May God bring about such a day and encourage each party to appreciate the other in a sincere attempt to understand and appreciate what they bring to the body of Christ as a whole!

5 thoughts on “Concluding Thoughts on The Strange Fire Conference

  1. If the sign gifts of the Apostolic days are still valid today, then why aren’t the charismatic preachers praying at funerals for the resurrection of the deceased? They don’t even try to raise the dead back to life. They know, deep in their hearts, that those sign gifts are no longer available. Charismaticism is akin to the sensational extra-biblical reveries and revelations of Ellen White, the profitness of Seventh-day Adventism.

  2. I read Sam Storms book “Convergence” several years ago as it was recommended to me by a leader from Bethlehem Baptist (John Piper’s) church. This guy recommended it to me because I was taking his “arching” class at the church and I was almost in shock when he told me he speaks in a private prayer tongue. I could not believe that such a mature highly studied man could participate in such a practice. I read Sam Storms book over that very weekend slowly and deliberately I did not find him convincing at all. I do not remember much if any of the book now but as I recall most of it had his personal stories which are all subjective of how so and so was a at home bible study and mentioned a disease and then low and behold somebody at the house had that disease. What I did not find in that book as I recall was a thorough Biblical case for prophesy, tongues, or divine healers. On the contrary listen to R.C. Sprouls sermon from the conference.

    1. Jeff,

      I loved that book. It was testimonial/autobiographical for much of it. But it also discussed several biblical arguments for continuationism, prophecy, tongues and the like.

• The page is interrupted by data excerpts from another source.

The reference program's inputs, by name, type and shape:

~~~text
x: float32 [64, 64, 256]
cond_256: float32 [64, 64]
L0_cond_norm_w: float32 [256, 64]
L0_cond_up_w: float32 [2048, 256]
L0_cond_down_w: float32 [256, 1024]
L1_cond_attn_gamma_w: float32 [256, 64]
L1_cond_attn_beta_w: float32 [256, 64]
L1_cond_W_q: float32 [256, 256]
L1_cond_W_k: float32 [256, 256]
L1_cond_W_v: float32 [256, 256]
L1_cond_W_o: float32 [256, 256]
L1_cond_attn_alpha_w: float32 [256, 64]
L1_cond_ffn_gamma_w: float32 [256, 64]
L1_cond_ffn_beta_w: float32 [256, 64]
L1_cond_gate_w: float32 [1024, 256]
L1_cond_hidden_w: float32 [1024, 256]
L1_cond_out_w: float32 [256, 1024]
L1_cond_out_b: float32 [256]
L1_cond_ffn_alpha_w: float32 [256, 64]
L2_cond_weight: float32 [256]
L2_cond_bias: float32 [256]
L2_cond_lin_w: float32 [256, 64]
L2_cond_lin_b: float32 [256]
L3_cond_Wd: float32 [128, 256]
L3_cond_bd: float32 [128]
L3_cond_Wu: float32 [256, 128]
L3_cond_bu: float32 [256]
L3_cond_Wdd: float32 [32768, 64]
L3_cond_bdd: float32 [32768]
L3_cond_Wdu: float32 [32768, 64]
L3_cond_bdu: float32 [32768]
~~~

      This book, and John Piper’s sermons on the topic have made me aware of biblical arguments for continuationism such that I cannot disparage that position and easily write it off as once I did.

  3. Nice coverage, Bob.

    I also worry about the sensational and controversial-loving aspect of conferences like this. I think a certain wing in the MacArthur movement relishes the controversial: see some of the hot topics in recent Shephard’s Conferences, for example. More heat than light in a few of those!

    I think the folks at the Confessing Baptist podcast did the much more edifying thing by setting up a debate between two believers: a cessationist and a non-cessationist. That was the far better approach, IMHO.